剧情进入小起伏,整个厅内无人讲话,连喝饮料的声音都没。
白鹿反而觉得无聊起来,电影很好看么。
她偷偷观望了他一分钟,再回头看屏幕上的剧情,已经有些难以理解了。
大概是两个盗匪到达宝藏源地,商议着怎么偷运出去。
若是往常白鹿肯定专注地分析剧情,然而此刻突然间失了兴趣,目光总是时不时去偷窥身边的人,他的坐姿、他的朝向、他的咳声、他手放的位置……

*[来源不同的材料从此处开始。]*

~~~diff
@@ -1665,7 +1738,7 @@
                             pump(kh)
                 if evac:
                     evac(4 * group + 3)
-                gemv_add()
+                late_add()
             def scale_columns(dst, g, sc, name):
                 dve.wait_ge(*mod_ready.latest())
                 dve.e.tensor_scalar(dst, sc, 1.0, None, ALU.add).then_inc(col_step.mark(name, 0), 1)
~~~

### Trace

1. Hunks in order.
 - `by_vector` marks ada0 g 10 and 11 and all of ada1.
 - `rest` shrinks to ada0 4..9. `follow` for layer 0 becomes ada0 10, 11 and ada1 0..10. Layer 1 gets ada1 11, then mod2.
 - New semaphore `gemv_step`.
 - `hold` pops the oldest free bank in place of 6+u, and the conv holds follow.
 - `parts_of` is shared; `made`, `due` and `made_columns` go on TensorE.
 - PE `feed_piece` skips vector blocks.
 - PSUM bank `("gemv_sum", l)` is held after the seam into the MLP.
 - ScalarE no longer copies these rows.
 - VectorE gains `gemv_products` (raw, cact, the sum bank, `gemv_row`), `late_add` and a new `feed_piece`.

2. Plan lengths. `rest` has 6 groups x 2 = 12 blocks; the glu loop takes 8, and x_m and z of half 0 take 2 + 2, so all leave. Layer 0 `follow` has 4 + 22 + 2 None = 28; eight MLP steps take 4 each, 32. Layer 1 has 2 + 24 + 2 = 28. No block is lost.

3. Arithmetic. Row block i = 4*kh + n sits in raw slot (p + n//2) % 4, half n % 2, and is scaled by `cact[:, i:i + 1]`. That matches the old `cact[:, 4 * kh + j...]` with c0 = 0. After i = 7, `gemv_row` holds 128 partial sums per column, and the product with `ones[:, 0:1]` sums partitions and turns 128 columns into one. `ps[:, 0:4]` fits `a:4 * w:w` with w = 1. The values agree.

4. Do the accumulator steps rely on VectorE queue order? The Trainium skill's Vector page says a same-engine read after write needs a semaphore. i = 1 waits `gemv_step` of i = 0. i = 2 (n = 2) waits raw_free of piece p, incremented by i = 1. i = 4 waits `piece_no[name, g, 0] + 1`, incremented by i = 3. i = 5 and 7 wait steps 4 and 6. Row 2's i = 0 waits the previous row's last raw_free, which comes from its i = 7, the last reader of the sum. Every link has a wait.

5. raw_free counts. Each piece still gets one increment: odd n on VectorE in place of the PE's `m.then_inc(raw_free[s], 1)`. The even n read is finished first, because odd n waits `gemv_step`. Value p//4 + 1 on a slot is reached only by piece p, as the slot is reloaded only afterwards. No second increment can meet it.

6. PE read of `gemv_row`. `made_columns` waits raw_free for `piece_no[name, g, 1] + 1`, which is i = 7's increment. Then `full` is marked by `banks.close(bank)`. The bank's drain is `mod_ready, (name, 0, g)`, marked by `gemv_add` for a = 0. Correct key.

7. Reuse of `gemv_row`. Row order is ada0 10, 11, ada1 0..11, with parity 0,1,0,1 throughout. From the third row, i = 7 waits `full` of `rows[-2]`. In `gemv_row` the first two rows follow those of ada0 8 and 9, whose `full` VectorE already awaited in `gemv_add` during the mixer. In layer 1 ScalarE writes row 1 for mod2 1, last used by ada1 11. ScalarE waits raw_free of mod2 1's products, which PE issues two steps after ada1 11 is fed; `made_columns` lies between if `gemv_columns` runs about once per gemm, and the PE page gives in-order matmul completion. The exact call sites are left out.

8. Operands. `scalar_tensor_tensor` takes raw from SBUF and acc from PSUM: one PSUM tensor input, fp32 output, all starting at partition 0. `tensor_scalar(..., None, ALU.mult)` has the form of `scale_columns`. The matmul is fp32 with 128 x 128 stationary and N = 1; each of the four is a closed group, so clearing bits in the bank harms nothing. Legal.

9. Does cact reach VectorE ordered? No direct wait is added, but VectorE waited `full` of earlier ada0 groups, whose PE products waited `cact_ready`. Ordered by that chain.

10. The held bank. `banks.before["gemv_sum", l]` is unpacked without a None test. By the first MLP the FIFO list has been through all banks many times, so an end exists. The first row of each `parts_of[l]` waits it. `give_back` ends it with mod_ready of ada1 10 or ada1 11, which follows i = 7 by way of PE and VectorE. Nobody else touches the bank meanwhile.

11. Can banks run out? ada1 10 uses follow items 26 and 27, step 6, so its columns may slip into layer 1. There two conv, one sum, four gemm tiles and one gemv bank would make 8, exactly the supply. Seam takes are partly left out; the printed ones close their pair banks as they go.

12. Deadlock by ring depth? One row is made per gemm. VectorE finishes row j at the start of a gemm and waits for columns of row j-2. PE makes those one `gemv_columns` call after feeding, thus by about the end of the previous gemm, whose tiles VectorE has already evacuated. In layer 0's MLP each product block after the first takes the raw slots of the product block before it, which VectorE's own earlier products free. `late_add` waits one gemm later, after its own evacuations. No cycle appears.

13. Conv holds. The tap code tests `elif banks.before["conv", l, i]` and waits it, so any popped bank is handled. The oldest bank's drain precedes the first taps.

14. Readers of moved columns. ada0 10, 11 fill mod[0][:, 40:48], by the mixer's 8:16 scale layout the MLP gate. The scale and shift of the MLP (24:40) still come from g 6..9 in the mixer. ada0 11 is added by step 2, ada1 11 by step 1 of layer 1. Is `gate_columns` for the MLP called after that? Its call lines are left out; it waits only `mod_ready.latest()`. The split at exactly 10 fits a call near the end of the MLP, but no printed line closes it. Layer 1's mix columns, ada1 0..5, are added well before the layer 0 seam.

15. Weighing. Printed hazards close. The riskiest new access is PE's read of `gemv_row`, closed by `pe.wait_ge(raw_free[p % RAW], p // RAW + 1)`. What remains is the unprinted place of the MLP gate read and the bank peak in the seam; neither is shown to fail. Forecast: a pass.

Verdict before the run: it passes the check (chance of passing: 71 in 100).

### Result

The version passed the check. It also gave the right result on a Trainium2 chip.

白鹿去看自己身下的空间,因为左边位置没人,她悄悄将双腿往左边斜,身子慢慢靠着背部滑下去,渐渐形成一个慵懒的姿态。
秦龙在她右处,仍旧正襟危坐,手指都没动一下。
白鹿斜睨了一眼,支起手肘撑着头,整个人窝在座位里,趁着渐浓的困意闭上了眼睛。
白鹿保持着小半清醒,因为她无法在清晰的打斗声效下完全睡着,这是一件略显痛苦的事情。
更令她痛苦的是,在她浅眠睡下的这一小会内,居然又做了一个掉下深渊的梦。
这一次,没有全因后果,她就望着身下的无底洞,自己不受控制的,一刻不停地垂落下去,摸不着边,永无止境……
「啊——哈哈哈哈——」
一声尖喝,成功将白鹿拉回现实。
她猛地睁开双眼,看着眼前的黑暗,连声剧烈喘息,黑暗深处有一双锐利的眸子,正洞悉般俯视着她,紧接着脸上有粗糙温暖的触感,轻轻抚摸并且言语:「做梦了?」
清冷的声音落入耳中,白鹿又被拉回现实一分,她发现自己不知什么时候枕在了他的身前,真实又可靠。
她没想那么多,顺势抓住那双手,口干舌燥地说:「我想喝水。」
……
从影厅出来的路途全程黑暗,白鹿不敢摸黑,就贴着他的身子走。
秦龙将她整个肩膀抓过来,问:「这么怕黑?」
白鹿缩在他的身前:「我有夜盲症。」
她听见他胸腔内笑了声:「你毛病还挺多的。」
白鹿给自己台阶下:「毛病很多,喜欢你也算。」
她明显感觉他的身体微怔了下,这次轮到她开怀地笑了,但是肩膀上的爪子却抓得更紧了。
到了室外,秦龙从饮料柜前买了瓶水,走回来的途中拧开盖子,将瓶身递到她面前。
白鹿接过仰头喝了几口,感觉内心通畅了许多,啧了啧嘴平復刚才那个梦境。
然而身边的人开口了:「做的什么梦?」
白鹿回答不上来,又怕他以为自己不愿讲,含糊道:「跟以前差不多。」
「不是说最近不做梦了?」
白鹿内心也发憷,低头凝思:「这种事说不好。」
秦龙看了她好一会儿,抓过她的手说:「什么都别想,把脑子清得干净点,待会儿晚上吃烧烤去。」
「吃烧烤?」白鹿被他话吸引过去。
秦龙点头:「不止你我,还有猴子他们。」
白鹿谨慎地看他:「他们三个人吗?」
他略明白她的眼神,给她掌心传递力量:「别怕,有我在。」
顿了会,他说:「你不是说不怕我吗?」
白鹿回以他一个坚定的笑容。
她并非怕与不怕,而是她选择信任与否的问题。这个假设,目前只在他身上适用。